I will be forty one years of age in August, and I will say it out loud and proud. My mother has never been ashamed of her age or her grey hair which she has never colored. Yet I will draw the line at the hair. I will not let my hair go grey, but I am a dirty "blonde" and the highlights tend to cover what has begun springing up anyway. So I have no real problem with aging, except for one little tensy thing. When the heck is my face going to stop breaking out???
This is not a pretty topic and I stopped using the word zit back in my twenties, a long time ago because I thought it was an ugly word. I began referring to them as blemishes or spots which to me sounds less ugly but the reality is still not a pretty one. And anyone who is my age and still has this problem knows what I'm talking about. You get older, way past the teenage years and one thinks, it is supposed to stop happening but the dermatologist will tell you the truth, acne is not just for teenagers.

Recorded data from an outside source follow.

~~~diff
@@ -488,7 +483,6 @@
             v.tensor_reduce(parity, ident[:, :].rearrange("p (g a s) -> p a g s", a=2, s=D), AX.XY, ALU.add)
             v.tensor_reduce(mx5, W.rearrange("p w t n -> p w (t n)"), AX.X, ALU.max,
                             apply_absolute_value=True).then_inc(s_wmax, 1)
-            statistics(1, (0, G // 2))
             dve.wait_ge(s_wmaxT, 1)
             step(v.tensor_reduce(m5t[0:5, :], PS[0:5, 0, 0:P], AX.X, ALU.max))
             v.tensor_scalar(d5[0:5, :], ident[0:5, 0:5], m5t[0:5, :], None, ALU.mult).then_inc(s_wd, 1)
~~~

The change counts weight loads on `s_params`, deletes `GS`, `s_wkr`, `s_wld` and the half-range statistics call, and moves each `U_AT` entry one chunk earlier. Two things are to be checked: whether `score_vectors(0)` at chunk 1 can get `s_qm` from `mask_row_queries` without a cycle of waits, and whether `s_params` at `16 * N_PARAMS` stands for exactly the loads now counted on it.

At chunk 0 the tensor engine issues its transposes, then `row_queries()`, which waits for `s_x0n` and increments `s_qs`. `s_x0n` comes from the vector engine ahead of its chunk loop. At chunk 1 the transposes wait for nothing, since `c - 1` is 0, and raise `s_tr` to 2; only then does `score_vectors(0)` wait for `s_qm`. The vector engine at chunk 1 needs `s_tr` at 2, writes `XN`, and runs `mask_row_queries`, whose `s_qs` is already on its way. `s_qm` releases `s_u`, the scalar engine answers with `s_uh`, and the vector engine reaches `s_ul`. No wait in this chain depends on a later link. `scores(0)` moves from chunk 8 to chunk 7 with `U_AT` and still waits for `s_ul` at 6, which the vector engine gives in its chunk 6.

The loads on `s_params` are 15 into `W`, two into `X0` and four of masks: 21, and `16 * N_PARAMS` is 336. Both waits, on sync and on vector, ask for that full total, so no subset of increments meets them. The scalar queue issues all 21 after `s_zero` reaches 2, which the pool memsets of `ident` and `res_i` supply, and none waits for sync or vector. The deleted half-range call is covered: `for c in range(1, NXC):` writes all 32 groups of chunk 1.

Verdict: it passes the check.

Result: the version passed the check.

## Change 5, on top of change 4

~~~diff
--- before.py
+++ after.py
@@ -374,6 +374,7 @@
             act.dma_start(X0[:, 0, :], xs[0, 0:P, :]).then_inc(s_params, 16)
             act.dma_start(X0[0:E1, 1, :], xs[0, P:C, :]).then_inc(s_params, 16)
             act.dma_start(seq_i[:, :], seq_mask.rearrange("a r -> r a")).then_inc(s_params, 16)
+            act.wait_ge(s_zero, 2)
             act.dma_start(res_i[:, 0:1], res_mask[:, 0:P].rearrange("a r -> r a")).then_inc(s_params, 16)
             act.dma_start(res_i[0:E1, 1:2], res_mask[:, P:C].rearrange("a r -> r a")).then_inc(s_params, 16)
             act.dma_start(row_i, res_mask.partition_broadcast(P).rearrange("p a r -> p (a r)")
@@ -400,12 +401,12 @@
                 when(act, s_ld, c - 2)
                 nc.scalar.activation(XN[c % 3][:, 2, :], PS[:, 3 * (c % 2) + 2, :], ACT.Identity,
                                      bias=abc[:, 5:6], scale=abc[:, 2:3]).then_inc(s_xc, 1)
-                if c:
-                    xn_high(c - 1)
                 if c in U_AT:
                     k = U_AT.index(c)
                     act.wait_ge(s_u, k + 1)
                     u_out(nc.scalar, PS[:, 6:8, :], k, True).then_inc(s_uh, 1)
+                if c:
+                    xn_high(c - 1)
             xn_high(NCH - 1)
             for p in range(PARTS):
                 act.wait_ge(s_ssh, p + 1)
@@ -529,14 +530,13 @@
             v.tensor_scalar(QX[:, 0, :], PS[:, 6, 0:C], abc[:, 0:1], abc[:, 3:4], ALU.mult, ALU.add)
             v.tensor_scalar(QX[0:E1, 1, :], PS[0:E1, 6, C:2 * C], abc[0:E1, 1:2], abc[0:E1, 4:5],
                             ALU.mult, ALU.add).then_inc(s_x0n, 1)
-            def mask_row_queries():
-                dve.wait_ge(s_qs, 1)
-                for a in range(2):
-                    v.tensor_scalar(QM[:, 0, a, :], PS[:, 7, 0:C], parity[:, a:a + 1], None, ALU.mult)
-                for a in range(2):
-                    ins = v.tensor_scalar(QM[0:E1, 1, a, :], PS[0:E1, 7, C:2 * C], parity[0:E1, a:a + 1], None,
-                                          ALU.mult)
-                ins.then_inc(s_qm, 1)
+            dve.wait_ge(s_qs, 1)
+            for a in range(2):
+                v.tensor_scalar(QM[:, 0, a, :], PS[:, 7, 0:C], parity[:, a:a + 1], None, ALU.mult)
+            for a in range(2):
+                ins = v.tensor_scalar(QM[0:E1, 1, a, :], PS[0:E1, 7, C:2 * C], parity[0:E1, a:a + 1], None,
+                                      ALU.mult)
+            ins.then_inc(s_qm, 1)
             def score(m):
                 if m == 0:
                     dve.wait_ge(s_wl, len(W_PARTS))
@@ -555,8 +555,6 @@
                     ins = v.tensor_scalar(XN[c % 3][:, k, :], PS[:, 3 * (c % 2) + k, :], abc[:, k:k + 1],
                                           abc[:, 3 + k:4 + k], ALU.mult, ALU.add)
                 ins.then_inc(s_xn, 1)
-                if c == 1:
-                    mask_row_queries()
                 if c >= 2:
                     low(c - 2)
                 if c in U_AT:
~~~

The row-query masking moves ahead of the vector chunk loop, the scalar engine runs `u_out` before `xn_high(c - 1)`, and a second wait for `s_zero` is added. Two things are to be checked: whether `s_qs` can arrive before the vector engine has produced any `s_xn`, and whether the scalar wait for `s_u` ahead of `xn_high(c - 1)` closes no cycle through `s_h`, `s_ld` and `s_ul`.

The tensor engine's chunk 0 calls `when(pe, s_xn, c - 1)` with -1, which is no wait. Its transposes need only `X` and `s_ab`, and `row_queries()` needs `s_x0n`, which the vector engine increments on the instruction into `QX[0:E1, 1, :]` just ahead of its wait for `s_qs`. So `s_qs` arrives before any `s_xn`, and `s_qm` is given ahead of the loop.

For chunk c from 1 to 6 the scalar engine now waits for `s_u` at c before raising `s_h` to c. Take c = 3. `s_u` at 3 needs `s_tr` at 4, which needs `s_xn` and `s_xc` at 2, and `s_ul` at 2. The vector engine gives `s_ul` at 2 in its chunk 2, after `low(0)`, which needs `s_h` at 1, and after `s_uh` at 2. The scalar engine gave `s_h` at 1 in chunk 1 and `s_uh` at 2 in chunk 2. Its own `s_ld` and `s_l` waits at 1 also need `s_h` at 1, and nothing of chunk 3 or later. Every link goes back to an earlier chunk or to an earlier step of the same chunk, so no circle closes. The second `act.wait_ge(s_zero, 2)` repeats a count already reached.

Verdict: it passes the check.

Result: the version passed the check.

I know when I have a breakout, it seems to be cycle related. And these days, I happen to be having some form of PMS while this breakout occurs. It is a lethal combination if there ever was one. Sometimes, I am late leaving the house because I don't want to deal with putting makeup on my face and trying to cover up those "spots." I do know they are hormonally related, because when I was pregnant and for the year afterwards while I was breastfeeding and had no periods, I had not one breakout. I didn't realize how freaking good I had it. No periods, no breakouts, no mood swings (the around the clock breastfeeding every 2-3 hours for 6 months, oh yeah that was also easy!!!) So therefore, I must deduce that this will stop when I'm in menopause? Everything will dry up then? I guess, then for me, that is something I will look forward to about the big M. one has to dream!!
Or I could get pregnant again (because it was so easy the first time!) and breastfeed until I'm in menopause. Vasectomies can be reversed right???